Sentí que se me paraba el corazón de golpe.
—Ah, vale.
Dado que ya no había razón para quedarme allí, dudé en si bajar a
recepción y confirmar lo que me había dicho el botones, pero no estaba
segura de poder contener las lágrimas si lo hacía. En lugar de eso, me dirigí
al ascensor y pulsé el botón de mi planta. Ya eran pasadas las doce, así que
técnicamente no estaría bebiendo por la mañana.
Tuve que hacer uso de toda la fuerza que tenía para caminar y salir del
ascensor, pero, cuando lo hice, me tambaleé.
Parpadeé varias veces.
—¿Weston?
Estaba sentado en el suelo, apoyado contra la pared junto a la puerta de
mi habitación, con la mirada gacha y el equipaje al lado.
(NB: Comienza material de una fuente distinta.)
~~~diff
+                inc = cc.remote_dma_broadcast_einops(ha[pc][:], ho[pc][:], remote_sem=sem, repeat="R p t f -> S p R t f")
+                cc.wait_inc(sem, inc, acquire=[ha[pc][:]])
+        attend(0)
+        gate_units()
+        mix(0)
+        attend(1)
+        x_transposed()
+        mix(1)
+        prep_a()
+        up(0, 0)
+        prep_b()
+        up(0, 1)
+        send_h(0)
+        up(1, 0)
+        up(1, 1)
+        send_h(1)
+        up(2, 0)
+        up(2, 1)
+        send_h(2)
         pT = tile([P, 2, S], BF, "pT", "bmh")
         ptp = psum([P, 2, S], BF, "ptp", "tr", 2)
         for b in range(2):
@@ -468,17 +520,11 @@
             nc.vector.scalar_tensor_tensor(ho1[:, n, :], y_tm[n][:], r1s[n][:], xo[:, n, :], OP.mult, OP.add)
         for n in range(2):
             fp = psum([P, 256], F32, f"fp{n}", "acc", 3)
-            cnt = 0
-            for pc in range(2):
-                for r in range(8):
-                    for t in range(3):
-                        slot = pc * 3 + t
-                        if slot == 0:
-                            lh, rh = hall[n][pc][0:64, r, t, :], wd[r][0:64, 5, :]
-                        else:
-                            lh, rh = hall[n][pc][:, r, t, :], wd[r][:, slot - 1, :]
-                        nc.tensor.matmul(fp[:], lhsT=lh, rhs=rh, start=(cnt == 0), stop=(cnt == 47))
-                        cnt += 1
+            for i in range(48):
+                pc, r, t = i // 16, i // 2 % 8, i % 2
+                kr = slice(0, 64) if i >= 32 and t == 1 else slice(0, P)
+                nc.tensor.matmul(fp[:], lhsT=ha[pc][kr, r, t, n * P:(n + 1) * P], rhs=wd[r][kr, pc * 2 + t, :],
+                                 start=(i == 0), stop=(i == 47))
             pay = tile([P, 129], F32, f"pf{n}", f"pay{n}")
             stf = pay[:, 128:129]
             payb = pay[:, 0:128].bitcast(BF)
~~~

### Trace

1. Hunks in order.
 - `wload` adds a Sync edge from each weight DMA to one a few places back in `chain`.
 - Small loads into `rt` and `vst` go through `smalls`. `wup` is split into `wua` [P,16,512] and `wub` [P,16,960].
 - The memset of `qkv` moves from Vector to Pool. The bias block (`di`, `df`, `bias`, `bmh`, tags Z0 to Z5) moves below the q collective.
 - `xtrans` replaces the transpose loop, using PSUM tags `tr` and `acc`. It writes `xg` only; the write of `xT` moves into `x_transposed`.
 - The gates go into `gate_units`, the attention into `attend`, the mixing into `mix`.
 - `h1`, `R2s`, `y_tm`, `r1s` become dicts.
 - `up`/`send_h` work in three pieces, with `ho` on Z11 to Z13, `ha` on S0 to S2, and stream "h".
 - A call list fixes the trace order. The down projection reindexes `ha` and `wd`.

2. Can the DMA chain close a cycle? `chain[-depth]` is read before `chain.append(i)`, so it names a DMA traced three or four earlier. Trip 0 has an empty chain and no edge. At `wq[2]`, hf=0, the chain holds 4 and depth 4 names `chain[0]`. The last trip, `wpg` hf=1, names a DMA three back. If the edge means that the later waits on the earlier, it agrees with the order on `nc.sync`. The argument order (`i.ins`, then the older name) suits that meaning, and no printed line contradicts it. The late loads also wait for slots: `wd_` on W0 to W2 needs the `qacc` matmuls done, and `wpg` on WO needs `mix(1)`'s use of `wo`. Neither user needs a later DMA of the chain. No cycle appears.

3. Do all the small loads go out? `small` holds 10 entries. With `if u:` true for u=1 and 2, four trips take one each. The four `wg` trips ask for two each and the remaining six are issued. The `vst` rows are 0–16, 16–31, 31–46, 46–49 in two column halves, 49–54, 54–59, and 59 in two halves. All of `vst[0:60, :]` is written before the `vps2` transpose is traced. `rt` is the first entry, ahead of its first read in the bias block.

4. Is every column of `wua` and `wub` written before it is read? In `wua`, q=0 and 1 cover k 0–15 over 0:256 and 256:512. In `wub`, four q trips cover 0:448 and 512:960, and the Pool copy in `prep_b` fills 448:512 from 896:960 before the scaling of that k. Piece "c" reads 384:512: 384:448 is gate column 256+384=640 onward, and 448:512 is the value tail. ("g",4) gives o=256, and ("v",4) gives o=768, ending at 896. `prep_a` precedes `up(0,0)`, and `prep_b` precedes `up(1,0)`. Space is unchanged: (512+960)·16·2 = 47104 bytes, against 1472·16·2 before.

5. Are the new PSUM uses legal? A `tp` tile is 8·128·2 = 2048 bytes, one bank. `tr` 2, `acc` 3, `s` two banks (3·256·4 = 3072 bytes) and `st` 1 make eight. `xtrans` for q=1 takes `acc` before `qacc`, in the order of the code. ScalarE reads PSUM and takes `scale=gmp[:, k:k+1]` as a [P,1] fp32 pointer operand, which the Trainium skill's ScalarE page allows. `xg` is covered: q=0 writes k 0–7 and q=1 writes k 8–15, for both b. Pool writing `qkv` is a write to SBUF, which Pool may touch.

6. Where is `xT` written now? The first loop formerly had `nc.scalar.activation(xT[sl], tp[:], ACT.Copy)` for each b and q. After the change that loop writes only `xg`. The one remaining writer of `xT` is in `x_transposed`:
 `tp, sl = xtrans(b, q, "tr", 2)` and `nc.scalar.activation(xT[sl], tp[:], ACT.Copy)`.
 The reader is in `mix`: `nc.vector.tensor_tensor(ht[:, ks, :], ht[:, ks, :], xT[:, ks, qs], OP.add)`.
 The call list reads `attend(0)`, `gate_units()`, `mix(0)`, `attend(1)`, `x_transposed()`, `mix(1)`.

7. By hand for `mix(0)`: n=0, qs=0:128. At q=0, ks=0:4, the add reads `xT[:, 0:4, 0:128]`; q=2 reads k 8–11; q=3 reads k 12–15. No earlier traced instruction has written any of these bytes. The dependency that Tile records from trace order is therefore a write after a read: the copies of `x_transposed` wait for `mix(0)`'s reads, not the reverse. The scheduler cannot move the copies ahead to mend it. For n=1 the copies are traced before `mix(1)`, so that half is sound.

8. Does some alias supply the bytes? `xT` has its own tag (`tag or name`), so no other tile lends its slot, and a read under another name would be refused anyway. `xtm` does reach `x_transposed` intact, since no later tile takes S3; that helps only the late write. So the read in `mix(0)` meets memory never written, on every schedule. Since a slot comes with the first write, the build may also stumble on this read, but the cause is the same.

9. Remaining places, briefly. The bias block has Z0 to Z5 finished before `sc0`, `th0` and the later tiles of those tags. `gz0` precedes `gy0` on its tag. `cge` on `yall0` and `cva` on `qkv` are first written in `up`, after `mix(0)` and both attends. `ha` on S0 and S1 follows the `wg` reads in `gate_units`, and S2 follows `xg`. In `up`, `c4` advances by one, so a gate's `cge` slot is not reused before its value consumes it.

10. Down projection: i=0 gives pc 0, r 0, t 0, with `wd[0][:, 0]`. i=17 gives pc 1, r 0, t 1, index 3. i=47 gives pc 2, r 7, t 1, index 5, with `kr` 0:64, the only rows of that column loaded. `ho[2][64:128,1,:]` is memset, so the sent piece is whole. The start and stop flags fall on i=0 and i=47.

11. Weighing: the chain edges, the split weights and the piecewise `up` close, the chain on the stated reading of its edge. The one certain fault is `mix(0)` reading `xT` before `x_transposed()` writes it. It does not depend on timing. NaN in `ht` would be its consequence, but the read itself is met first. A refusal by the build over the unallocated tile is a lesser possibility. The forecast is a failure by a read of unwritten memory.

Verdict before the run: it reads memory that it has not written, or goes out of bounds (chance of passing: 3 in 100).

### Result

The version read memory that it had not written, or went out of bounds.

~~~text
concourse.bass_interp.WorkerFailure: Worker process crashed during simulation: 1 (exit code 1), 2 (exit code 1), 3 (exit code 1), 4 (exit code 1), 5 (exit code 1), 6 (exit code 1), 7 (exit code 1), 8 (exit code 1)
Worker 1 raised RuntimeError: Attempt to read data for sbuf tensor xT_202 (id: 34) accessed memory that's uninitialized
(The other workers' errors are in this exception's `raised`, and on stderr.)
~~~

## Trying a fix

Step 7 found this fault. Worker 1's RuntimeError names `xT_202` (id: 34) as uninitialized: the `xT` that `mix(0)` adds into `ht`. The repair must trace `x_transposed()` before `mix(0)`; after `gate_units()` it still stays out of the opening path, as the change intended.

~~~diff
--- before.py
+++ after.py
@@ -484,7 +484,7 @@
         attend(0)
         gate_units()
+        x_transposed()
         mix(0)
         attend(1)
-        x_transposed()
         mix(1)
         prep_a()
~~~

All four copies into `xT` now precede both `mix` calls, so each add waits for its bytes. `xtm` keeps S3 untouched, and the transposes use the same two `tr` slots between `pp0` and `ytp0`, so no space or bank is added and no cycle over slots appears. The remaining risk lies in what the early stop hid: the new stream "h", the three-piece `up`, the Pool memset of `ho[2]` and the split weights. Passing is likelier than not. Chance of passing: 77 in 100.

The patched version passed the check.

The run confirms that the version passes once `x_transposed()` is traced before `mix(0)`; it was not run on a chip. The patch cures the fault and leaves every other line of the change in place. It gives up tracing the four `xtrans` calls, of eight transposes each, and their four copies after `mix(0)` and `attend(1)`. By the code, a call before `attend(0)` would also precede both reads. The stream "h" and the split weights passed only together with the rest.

Al verme, se
levantó.
El pulso se me disparó.
—¿Qué… qué haces aquí?
Estaba incluso peor que la última vez que nos habíamos visto. Tenía
unas ojeras pronunciadas bajo los ojos enrojecidos y su tez morena se había
tornado amarillenta. Se había dejado barba, pero no estaba ni recortada ni
igualada. Parecía como si ni siquiera se hubiera preocupado de afeitarse. Y,
aun así, estaba guapísimo.
—¿Podemos hablar?
Aunque había ido a buscarlo, mi mecanismo de autodefensa me hizo
vacilar.
Él se percató y frunció el ceño.
—Por favor…
—Claro. —Asentí. Por el rabillo del ojo vi la cámara en la esquina del
pasillo—. Vamos dentro.
Mientras abría la puerta, me sentí hecha un manojo de nervios.
Necesitaba una copa como la que más y aquello me recordó algo. Me di la
vuelta y miré a Weston a los ojos enrojecidos.
—¿Has estado… bebiendo?
Él negó con la cabeza.
—No. Me cuesta conciliar el sueño.
Volví a asentir, dejé el portátil y el bolso en la mesita auxiliar antes de
sentarme en un extremo del sofá, al lado del sillón en el que suponía que
Weston se sentaría. Sin embargo, él no pilló la indirecta y se sentó en el
sofá, a mi lado.
Un minuto después, me cogió la mano.
—Te echo de menos. —Se le quebró la voz—. Te echo mucho de
menos.
Noté aquel familiar sabor salado en la garganta, pero ya no me
quedaban lágrimas que derramar.
Antes de que pudiera pensar siquiera en cómo responder, prosiguió:
—Siento haberte hecho daño y llevarte a dudar de lo mucho que me
importas.
Sacudí la cabeza y miré nuestras manos.
—Tengo miedo, Weston. Me da miedo creerte.
—Lo sé, pero, por favor, dame otra oportunidad para demostrarte que
puedo ser el hombre que te mereces. La he cagado. No volverá a pasar. Te
lo prometo, Soph.
Me quedé callada un buen rato tratando de poner en orden las dudas y
los sentimientos que se agolpaban en mi interior. Cuando por fin pude
centrarme un poco, lo miré.
—¿Por qué pujaste un dólar?
En su mirada vi que no esperaba que yo lo supiera.
—Mi familia no merecía quedarse a cargo del hotel. Después de lo que
mi abuelo le hizo al tuyo hace tantos años y lo que quería que yo te hiciera a
ti, no lo merecía. Había que hacer las cosas bien de una vez por todas.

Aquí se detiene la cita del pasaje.